AWS reInvent

Amazon unveiled the next step in its “AI journey” on December 3, 2024, as part of the company’s AWS re:Invent conference: Amazon Nova, a suite of foundation models underlying applications for multimedia content.

Users can access Amazon Nova models via a single API provided by Amazon Bedrock, a managed service for “high-performing foundation models from leading AI companies and Amazon.” The newest series of models are designed to be “easy to use with a customer’s systems and data.”

The suite includes Amazon Nova Micro (text only); Amazon Nova Life (a very low-cost multimodal model for processing images, video, and text); and Amazon Nova Pro (a multimodal model offering combined improvements in accuracy, speed, and cost). 

According to the press release, the models support “a wide range of tasks across 200 languages and multiple modalities.”

“The models are especially proficient in English, German, Spanish, French, Italian, Japanese, Korean, Arabic, Simplified Chinese, Russian, Hindi, Portuguese, Dutch, Turkish, and Hebrew,” an AWS resources page explains. 

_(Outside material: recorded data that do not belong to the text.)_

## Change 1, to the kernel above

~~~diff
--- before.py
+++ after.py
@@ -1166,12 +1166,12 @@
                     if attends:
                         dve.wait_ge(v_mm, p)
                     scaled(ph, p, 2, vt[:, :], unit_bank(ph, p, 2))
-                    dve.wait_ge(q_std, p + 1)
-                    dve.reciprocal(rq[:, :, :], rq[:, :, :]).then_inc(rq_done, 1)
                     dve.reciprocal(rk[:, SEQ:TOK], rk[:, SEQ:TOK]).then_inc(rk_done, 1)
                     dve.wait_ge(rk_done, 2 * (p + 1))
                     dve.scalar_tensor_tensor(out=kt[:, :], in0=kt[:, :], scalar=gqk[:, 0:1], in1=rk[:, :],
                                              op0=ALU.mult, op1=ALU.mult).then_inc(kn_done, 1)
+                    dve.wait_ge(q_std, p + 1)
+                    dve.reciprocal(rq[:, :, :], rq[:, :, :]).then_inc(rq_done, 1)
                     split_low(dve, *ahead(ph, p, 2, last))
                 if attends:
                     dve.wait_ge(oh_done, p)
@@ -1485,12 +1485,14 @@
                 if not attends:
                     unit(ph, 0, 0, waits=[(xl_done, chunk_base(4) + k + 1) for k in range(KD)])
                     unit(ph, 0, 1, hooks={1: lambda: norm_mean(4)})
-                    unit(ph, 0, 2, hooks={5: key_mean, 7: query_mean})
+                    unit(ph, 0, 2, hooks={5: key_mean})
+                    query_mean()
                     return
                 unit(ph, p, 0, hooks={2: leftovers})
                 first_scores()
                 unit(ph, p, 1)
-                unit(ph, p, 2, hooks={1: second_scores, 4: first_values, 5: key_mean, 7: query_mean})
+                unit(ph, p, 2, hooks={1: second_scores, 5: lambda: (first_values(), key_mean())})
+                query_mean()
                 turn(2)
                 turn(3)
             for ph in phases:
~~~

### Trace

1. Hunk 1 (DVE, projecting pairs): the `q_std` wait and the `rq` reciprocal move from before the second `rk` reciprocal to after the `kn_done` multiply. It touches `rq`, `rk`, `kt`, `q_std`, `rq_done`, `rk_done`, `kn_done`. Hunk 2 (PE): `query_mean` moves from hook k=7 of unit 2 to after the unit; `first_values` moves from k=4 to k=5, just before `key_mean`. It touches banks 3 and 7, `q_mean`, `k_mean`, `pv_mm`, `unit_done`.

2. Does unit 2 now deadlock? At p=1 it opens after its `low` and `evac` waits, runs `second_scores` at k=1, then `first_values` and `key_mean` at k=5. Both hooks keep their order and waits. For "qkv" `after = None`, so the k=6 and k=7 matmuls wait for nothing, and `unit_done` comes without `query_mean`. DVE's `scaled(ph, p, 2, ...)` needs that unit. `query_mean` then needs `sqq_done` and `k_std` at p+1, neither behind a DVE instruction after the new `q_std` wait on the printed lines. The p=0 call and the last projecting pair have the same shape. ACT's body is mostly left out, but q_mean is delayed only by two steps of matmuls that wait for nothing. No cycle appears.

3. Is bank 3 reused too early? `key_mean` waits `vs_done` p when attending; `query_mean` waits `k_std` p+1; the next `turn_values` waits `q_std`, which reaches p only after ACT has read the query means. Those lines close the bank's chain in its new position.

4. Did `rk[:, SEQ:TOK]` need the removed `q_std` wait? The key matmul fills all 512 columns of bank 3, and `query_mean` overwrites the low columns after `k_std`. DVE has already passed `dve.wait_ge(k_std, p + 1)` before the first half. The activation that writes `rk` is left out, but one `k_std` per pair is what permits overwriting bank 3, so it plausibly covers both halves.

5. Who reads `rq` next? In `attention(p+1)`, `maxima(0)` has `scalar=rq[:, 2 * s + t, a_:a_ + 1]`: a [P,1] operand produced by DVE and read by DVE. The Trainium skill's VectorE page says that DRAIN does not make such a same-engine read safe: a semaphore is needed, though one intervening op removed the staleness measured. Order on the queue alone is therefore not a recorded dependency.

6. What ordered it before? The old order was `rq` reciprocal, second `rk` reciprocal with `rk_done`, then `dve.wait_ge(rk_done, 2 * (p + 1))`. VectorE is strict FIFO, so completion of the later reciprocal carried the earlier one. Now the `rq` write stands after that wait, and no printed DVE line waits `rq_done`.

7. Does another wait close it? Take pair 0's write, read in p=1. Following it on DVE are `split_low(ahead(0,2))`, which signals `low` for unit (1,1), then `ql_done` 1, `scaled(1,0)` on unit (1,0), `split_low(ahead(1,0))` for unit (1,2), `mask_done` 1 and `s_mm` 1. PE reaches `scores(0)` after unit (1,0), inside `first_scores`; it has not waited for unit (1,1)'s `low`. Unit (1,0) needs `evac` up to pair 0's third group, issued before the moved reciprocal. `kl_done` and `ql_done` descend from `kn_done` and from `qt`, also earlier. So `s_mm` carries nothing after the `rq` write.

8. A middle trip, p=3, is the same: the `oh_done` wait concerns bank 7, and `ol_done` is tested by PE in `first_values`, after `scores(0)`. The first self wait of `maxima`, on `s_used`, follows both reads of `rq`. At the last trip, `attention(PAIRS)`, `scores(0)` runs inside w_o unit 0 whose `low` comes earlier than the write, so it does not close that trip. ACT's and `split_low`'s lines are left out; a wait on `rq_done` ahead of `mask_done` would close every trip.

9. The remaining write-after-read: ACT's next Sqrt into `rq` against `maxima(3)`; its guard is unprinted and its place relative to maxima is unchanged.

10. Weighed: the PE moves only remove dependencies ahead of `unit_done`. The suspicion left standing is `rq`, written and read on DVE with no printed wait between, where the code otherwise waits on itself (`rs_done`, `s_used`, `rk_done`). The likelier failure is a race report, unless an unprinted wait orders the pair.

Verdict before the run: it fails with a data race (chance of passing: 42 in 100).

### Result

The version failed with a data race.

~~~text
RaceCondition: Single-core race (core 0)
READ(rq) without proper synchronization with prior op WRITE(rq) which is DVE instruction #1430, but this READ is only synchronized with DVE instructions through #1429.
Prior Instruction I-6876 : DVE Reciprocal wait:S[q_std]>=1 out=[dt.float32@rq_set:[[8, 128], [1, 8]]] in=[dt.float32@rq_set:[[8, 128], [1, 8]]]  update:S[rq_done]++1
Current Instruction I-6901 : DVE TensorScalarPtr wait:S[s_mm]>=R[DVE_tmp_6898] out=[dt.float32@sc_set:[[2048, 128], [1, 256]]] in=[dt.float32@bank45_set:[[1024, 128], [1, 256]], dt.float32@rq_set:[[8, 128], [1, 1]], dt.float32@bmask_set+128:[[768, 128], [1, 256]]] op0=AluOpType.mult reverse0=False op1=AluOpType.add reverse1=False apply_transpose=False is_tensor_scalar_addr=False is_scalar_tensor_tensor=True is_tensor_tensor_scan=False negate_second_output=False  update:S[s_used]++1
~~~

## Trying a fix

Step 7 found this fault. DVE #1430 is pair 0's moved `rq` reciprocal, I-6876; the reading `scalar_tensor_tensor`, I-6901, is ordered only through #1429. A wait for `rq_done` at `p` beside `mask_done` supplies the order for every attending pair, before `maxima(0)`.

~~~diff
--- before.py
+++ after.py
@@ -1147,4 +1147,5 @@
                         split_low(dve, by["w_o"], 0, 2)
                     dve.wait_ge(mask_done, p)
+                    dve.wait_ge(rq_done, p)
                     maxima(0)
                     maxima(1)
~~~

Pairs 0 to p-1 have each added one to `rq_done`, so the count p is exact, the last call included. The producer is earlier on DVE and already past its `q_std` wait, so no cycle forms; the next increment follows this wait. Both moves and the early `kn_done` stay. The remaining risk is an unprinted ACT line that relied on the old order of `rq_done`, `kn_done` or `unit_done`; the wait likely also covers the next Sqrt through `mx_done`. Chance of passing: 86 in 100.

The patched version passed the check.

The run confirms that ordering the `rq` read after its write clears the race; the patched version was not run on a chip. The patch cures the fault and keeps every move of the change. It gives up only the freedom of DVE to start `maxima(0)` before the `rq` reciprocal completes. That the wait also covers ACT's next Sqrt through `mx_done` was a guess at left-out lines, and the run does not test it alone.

“For understanding models, which accept text, image, or video inputs to generate text output, the full range of over 200 languages is supported. This means these models can process and understand content in all these languages for tasks like summarization, translation, content classification, and visual question-answering.”

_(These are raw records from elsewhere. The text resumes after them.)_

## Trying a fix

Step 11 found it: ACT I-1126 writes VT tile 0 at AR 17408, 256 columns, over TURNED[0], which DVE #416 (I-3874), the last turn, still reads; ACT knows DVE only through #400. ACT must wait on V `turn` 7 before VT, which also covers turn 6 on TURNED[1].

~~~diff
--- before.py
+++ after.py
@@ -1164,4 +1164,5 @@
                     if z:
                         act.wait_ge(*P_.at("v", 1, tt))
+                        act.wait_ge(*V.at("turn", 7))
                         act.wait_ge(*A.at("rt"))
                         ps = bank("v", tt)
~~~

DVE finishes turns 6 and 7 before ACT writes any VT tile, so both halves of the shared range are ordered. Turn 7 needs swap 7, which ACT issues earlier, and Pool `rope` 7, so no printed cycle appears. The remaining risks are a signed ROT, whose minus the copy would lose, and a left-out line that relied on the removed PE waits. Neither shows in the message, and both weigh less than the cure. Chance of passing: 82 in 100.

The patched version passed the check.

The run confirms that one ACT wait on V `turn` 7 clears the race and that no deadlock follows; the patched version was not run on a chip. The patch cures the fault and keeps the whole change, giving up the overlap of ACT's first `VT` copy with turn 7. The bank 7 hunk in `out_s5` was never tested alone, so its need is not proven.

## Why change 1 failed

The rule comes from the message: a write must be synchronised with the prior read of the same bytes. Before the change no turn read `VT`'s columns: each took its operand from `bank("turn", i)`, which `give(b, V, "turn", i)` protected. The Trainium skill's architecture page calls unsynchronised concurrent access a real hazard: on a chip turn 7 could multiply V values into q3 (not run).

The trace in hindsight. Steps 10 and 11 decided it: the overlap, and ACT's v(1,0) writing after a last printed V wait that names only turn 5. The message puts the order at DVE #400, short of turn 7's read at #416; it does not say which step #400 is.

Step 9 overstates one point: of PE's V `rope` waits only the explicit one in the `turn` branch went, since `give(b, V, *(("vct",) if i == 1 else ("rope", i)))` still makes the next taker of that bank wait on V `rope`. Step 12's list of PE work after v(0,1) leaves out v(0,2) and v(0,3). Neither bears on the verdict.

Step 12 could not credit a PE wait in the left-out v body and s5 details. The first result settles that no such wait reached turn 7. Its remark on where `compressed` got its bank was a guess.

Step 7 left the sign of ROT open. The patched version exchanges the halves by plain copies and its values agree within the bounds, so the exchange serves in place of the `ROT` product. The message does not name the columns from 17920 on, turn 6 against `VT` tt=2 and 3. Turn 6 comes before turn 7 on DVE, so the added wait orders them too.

Models for “creative content generation,” however, are limited to supporting prompts in English. For example, users can generate images or videos using Amazon Nova Canvas and Amazon Nova Reel, but only through English-language text prompts.

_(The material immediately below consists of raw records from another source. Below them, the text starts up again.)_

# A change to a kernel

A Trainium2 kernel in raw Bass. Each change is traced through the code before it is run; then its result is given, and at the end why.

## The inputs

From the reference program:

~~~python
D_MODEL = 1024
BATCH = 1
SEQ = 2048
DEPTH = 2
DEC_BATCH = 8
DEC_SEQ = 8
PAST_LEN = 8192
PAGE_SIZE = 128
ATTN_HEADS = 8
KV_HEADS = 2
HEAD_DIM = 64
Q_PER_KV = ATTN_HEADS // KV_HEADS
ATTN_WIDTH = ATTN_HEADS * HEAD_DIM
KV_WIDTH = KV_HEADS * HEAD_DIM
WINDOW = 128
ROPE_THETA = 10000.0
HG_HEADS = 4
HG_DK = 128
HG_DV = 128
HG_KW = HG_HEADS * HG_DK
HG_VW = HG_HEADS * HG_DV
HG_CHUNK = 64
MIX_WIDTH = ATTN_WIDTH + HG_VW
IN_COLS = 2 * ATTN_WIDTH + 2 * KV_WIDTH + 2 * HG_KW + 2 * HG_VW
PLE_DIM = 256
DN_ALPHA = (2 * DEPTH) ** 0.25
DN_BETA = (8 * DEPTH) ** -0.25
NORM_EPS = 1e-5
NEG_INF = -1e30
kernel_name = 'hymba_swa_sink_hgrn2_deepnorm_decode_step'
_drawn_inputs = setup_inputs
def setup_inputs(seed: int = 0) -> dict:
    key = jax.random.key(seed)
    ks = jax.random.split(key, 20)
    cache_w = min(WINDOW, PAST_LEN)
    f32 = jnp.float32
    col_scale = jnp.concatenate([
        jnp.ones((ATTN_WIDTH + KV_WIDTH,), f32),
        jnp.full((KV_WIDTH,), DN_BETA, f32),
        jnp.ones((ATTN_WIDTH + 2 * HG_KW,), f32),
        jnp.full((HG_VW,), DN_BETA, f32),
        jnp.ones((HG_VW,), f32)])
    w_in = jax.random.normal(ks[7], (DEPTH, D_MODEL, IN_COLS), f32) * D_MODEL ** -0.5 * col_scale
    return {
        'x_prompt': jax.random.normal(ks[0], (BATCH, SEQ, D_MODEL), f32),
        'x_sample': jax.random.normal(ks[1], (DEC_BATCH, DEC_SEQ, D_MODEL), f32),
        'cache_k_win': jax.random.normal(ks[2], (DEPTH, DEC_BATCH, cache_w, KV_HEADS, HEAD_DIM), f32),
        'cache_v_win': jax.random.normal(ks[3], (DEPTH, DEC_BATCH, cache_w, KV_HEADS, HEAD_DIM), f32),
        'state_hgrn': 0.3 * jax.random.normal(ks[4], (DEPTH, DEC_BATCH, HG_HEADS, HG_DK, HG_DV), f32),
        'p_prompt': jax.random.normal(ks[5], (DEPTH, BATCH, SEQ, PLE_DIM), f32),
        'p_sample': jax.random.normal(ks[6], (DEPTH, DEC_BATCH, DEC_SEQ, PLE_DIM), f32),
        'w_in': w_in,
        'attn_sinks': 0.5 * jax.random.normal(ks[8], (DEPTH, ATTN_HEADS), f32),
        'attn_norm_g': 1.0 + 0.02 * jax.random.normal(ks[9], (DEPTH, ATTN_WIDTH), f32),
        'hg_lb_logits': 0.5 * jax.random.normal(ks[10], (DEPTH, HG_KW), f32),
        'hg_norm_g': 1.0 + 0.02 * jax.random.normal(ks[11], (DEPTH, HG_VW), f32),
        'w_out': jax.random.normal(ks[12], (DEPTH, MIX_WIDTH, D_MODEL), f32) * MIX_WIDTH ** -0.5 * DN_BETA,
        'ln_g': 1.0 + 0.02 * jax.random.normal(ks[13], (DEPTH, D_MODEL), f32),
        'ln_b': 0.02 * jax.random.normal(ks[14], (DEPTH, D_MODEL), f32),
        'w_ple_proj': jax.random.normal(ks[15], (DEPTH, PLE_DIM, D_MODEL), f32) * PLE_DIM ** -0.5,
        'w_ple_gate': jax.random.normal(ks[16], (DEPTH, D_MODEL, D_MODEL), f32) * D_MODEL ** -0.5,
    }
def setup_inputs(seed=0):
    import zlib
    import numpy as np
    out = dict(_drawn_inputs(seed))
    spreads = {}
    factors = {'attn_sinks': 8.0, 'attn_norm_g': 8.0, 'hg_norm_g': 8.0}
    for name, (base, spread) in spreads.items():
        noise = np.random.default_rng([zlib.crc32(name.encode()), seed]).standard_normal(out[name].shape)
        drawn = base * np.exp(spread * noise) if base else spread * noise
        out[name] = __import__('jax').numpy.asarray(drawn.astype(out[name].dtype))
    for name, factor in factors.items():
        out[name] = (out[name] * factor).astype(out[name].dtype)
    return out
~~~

Like many other large language models (LLMs), Amazon Nova does not seem to have been designed specifically for the task of translation; rather, translation is yet another skill the LLM has “developed.” 

Nonetheless, the team at Amazon Artificial General Intelligence, authors of the technical report on Amazon Nova’s capabilities, made sure to test the models on translation.

Using Flores200, a “machine translation benchmark of translations from 842 distinct web articles,” they tested Nova models on translation from and into English for Arabic, German, Spanish, French, Hindi, Italian, Japanese, Korean, Portuguese, Hebrew, Turkish, Simplified Chinese, Russian, and Dutch. 

According to the researchers, the results demonstrated “strong multilingual performance on translation for Amazon Nova Pro, Lite, and Micro,” which they compared to several versions each of Claude, Gemini, GPT-4o, and Llama 3. 

Tell Us How You Really Feel

Reactions to Amazon Nova have been somewhat mixed; contributors, understandably, have been excited to finally share their participation in the project. One observer, tempering others’ enthusiasm, wrote on X, “Nah bro they lost on most of the benchmarks” — without specifying which benchmarks.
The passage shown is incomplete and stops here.